======== SUPPLIED RECORDS ========

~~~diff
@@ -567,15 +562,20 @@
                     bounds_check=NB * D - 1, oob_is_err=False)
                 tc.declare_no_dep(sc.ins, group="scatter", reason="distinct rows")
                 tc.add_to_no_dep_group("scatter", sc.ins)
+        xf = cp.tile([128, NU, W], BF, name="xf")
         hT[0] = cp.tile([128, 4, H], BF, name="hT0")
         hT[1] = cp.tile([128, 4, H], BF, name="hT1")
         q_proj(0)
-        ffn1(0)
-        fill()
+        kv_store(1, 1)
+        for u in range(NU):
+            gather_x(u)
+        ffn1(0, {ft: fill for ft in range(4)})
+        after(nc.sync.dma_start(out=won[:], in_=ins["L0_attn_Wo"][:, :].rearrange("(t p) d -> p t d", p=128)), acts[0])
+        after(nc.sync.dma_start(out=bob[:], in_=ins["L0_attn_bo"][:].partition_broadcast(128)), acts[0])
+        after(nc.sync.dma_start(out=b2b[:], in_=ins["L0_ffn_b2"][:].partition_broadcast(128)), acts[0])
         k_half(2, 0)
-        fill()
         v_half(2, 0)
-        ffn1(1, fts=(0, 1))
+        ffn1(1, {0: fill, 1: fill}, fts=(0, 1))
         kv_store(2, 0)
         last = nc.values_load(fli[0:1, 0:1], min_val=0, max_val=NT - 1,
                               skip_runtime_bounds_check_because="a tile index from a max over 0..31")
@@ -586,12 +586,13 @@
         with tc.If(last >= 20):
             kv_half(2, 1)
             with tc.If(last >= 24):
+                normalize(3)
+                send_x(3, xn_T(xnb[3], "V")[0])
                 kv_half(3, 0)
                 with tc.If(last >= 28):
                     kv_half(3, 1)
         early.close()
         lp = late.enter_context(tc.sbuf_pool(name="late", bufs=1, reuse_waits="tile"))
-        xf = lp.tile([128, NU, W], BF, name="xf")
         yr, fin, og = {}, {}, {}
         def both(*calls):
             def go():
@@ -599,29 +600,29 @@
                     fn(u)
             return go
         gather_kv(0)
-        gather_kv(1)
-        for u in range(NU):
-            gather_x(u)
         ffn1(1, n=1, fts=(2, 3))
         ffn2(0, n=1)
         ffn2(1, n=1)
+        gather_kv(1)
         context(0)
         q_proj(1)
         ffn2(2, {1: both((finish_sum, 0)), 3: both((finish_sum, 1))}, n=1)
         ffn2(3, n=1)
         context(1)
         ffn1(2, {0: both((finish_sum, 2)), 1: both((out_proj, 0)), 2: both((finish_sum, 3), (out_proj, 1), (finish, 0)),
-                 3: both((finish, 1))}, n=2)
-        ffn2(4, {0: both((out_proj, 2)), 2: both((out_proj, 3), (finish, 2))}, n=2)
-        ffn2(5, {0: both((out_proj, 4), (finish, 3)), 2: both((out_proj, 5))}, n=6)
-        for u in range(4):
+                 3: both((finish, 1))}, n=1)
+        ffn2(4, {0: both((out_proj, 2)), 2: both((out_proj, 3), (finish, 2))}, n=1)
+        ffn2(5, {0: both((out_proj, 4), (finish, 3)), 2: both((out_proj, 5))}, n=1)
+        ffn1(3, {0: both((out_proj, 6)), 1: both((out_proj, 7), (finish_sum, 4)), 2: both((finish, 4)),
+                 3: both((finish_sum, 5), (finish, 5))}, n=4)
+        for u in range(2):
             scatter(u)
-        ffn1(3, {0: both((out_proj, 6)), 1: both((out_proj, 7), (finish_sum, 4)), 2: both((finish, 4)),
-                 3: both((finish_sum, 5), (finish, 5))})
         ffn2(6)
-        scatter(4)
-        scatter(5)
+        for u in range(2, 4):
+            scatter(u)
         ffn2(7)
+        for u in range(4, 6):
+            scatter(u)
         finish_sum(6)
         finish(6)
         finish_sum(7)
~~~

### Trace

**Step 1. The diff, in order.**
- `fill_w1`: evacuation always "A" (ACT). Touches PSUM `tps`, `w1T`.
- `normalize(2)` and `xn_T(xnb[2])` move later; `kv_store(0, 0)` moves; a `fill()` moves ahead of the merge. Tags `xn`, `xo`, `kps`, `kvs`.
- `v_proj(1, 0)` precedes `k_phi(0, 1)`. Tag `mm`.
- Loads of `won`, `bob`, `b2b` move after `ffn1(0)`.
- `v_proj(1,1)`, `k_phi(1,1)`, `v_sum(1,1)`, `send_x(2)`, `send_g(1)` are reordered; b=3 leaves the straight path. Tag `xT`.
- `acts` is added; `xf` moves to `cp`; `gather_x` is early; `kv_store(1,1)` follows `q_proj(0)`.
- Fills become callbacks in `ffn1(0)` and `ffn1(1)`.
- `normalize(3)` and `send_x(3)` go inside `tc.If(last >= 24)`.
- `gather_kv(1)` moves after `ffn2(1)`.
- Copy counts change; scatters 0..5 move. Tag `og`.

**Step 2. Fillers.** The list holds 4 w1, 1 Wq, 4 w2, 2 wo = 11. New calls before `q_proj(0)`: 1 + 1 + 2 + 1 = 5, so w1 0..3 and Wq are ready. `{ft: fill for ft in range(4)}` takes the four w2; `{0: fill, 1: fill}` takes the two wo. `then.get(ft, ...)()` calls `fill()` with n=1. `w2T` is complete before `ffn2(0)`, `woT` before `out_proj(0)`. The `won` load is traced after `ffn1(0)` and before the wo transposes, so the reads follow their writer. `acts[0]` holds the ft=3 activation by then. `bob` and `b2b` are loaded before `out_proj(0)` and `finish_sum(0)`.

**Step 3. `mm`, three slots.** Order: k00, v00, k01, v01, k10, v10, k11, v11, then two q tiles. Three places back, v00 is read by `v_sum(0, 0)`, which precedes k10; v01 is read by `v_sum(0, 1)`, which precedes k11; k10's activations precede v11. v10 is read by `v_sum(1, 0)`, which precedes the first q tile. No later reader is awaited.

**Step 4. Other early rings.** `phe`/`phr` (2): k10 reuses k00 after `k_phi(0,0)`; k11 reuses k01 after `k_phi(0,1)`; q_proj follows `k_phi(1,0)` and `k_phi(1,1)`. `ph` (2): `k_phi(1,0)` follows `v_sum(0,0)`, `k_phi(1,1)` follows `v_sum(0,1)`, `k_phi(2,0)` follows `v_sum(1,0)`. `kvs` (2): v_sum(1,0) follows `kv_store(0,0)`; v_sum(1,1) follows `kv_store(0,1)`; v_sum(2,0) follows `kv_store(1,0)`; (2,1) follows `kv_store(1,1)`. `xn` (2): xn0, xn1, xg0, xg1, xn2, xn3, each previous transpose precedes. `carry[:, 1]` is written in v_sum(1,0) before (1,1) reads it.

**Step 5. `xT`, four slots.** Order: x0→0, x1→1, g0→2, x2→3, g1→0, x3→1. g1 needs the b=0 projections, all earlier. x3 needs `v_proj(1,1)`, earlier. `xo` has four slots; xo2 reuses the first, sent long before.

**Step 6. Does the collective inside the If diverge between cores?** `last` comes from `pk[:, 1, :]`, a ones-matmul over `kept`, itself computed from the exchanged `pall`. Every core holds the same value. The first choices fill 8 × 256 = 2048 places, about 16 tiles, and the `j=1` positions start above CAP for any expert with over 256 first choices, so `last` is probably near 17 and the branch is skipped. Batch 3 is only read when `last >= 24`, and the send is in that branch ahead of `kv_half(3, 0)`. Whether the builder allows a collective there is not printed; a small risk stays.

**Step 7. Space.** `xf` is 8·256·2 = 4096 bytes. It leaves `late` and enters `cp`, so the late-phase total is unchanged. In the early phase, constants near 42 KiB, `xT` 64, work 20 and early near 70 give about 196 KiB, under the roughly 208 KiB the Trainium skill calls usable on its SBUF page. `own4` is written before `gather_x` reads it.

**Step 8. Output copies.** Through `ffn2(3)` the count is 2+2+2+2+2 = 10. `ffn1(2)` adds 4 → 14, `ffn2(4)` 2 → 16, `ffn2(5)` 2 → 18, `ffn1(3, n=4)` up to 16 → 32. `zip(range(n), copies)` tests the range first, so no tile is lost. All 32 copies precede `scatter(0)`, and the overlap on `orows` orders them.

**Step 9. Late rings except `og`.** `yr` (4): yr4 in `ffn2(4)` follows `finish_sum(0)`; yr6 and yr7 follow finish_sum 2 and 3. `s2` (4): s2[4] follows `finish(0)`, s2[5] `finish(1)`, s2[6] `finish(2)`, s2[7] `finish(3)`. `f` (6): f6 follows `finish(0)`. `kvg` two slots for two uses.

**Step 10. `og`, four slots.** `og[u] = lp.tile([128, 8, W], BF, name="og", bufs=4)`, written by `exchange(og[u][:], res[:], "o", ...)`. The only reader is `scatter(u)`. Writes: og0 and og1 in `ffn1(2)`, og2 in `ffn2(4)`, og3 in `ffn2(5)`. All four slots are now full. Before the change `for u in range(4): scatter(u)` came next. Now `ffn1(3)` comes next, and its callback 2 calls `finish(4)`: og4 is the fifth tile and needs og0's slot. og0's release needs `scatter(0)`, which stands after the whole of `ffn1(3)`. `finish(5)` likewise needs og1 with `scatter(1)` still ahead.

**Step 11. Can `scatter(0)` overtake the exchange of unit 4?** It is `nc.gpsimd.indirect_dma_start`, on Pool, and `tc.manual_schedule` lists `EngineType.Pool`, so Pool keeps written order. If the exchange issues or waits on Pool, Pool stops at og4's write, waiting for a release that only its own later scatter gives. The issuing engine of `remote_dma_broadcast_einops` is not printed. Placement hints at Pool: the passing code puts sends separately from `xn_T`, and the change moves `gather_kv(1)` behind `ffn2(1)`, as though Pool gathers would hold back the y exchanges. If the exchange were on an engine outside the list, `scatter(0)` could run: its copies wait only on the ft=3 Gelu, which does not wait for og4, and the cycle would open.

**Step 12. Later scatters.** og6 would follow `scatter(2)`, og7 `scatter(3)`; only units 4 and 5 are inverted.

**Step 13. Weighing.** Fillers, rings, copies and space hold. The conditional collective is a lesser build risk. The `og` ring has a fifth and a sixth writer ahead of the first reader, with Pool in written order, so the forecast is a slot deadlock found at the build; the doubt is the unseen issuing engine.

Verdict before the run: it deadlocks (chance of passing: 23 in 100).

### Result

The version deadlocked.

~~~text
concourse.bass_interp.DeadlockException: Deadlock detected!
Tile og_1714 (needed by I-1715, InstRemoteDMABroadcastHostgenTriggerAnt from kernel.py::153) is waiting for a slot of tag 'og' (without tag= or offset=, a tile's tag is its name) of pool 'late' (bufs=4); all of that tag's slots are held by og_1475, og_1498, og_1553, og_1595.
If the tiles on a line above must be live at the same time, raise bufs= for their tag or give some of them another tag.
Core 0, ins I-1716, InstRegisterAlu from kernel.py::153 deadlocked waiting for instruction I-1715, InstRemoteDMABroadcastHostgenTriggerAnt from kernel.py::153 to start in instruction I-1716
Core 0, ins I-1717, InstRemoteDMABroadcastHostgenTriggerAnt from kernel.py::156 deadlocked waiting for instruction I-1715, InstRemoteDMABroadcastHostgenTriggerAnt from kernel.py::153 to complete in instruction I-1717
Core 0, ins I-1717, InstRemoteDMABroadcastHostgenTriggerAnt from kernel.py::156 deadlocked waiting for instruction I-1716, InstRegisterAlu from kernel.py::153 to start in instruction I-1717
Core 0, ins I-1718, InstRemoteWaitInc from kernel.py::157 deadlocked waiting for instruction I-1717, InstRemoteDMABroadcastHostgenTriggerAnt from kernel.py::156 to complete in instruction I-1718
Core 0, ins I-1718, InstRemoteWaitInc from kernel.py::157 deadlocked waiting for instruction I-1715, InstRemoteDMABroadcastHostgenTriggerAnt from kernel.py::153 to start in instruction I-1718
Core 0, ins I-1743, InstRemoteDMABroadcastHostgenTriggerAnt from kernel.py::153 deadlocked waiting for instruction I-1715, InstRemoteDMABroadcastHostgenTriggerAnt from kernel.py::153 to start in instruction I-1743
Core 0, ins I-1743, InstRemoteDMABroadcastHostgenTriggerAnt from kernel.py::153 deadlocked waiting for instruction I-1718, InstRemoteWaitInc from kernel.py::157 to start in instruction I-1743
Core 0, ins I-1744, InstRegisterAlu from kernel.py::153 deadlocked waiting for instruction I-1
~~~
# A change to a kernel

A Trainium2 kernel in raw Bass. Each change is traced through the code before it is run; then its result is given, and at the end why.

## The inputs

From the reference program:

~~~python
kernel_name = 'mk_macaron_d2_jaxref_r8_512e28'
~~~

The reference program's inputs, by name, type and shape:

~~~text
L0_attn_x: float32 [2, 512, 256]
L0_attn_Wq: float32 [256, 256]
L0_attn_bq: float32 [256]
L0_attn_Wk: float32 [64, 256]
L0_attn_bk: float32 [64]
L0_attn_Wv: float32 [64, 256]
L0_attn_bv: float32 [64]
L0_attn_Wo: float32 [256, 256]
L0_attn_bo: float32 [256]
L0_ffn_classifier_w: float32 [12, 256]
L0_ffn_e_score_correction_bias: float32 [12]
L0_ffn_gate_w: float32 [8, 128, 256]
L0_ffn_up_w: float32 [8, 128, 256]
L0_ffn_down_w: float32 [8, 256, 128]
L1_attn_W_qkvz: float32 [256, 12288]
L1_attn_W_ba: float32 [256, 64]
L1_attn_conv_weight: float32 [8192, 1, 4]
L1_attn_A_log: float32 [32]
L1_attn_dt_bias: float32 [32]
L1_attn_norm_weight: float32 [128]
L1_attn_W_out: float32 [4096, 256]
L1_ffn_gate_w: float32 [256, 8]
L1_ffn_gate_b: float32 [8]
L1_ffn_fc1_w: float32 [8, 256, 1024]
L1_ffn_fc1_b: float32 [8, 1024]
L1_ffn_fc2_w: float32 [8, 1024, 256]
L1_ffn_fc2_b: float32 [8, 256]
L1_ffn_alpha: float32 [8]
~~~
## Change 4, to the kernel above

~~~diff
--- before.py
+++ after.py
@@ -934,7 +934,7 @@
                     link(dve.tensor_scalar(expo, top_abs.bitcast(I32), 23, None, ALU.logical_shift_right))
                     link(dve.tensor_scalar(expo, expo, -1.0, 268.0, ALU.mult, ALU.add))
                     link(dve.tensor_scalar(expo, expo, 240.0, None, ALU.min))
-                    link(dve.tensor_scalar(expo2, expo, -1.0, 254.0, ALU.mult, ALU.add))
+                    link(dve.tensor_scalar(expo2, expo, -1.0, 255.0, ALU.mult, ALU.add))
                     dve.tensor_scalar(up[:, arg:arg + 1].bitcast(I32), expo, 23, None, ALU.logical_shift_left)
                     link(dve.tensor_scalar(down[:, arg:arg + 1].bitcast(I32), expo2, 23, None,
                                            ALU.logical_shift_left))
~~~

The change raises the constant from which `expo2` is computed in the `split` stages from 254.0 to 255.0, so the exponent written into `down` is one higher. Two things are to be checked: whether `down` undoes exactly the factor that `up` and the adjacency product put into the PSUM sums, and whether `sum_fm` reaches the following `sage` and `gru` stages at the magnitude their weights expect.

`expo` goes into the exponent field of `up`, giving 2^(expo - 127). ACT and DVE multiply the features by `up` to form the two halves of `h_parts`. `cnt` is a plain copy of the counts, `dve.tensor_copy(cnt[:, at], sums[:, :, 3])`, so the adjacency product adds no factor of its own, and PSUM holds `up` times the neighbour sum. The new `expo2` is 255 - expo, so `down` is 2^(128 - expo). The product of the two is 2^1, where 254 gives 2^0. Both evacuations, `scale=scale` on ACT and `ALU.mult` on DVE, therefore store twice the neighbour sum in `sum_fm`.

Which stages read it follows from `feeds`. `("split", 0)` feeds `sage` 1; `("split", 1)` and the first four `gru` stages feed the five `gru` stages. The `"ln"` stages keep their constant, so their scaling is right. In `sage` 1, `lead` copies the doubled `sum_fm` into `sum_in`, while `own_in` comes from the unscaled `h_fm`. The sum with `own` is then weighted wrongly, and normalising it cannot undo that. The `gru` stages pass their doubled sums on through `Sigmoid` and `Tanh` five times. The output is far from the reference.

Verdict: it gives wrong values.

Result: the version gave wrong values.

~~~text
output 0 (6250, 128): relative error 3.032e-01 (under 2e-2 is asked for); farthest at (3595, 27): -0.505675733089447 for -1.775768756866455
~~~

========

ASSIGNMENT: Reproduce, exactly as they stand in the data above, the lines from the one that holds "5 are inverted." to the one that holds "concourse.bass_interp.DeadlockException: Deadlock detected!", inclusive.

WRITTEN SOLUTION:
**Step 12. Later scatters.** og6 would follow `scatter(2)`, og7 `scatter(3)`; only units 4 and 5 are inverted.

**Step 13. Weighing.** Fillers, rings, copies and space hold. The conditional collective is a lesser build risk. The `og` ring has a fifth and a sixth writer ahead of the first reader, with Pool in written order, so the forecast is a slot deadlock found at the build; the doubt is the unseen issuing engine.

Verdict before the run: it deadlocks (chance of passing: 23 in 100).

### Result

The version deadlocked.

~~~text
concourse.bass_interp.DeadlockException: Deadlock detected!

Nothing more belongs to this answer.